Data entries
______

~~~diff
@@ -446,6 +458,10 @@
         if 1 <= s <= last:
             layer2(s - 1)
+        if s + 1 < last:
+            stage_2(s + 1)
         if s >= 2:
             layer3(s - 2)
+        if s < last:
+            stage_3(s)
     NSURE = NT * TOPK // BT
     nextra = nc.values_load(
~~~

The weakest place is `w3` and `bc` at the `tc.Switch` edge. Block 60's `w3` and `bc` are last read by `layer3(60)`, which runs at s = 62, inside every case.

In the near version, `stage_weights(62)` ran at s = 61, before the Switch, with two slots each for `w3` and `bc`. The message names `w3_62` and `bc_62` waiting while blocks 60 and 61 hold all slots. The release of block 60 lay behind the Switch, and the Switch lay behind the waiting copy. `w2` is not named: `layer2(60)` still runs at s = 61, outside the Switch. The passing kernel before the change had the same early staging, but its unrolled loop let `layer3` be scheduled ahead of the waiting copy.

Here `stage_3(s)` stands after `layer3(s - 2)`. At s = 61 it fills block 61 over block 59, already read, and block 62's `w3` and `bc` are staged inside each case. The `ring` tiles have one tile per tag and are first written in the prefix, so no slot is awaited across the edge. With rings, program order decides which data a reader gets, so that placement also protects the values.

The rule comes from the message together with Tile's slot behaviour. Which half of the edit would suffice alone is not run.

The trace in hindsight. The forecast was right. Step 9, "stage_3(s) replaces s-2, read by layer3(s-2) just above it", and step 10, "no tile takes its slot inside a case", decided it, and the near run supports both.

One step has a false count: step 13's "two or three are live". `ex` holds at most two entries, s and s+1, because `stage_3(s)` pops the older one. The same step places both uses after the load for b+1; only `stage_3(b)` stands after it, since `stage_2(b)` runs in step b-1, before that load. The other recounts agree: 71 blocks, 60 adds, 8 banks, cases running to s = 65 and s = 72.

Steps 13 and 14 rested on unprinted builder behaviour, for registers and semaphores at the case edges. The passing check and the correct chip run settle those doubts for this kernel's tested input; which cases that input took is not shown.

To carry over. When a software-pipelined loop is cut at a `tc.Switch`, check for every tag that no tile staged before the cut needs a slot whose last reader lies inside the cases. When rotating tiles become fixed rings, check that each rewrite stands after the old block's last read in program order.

______

● **Instructions for the task**: Repeat, exactly and in full, the records shown above.

● **Result below**:
~~~diff
@@ -446,6 +458,10 @@
         if 1 <= s <= last:
             layer2(s - 1)
+        if s + 1 < last:
+            stage_2(s + 1)
         if s >= 2:
             layer3(s - 2)
+        if s < last:
+            stage_3(s)
     NSURE = NT * TOPK // BT
     nextra = nc.values_load(
~~~

The weakest place is `w3` and `bc` at the `tc.Switch` edge. Block 60's `w3` and `bc` are last read by `layer3(60)`, which runs at s = 62, inside every case.

In the near version, `stage_weights(62)` ran at s = 61, before the Switch, with two slots each for `w3` and `bc`. The message names `w3_62` and `bc_62` waiting while blocks 60 and 61 hold all slots. The release of block 60 lay behind the Switch, and the Switch lay behind the waiting copy. `w2` is not named: `layer2(60)` still runs at s = 61, outside the Switch. The passing kernel before the change had the same early staging, but its unrolled loop let `layer3` be scheduled ahead of the waiting copy.

Here `stage_3(s)` stands after `layer3(s - 2)`. At s = 61 it fills block 61 over block 59, already read, and block 62's `w3` and `bc` are staged inside each case. The `ring` tiles have one tile per tag and are first written in the prefix, so no slot is awaited across the edge. With rings, program order decides which data a reader gets, so that placement also protects the values.

The rule comes from the message together with Tile's slot behaviour. Which half of the edit would suffice alone is not run.

The trace in hindsight. The forecast was right. Step 9, "stage_3(s) replaces s-2, read by layer3(s-2) just above it", and step 10, "no tile takes its slot inside a case", decided it, and the near run supports both.

One step has a false count: step 13's "two or three are live". `ex` holds at most two entries, s and s+1, because `stage_3(s)` pops the older one. The same step places both uses after the load for b+1; only `stage_3(b)` stands after it, since `stage_2(b)` runs in step b-1, before that load. The other recounts agree: 71 blocks, 60 adds, 8 banks, cases running to s = 65 and s = 72.

Steps 13 and 14 rested on unprinted builder behaviour, for registers and semaphores at the case edges. The passing check and the correct chip run settle those doubts for this kernel's tested input; which cases that input took is not shown.

To carry over. When a software-pipelined loop is cut at a `tc.Switch`, check for every tag that no tile staged before the cut needs a slot whose last reader lies inside the cases. When rotating tiles become fixed rings, check that each rewrite stands after the old block's last read in program order.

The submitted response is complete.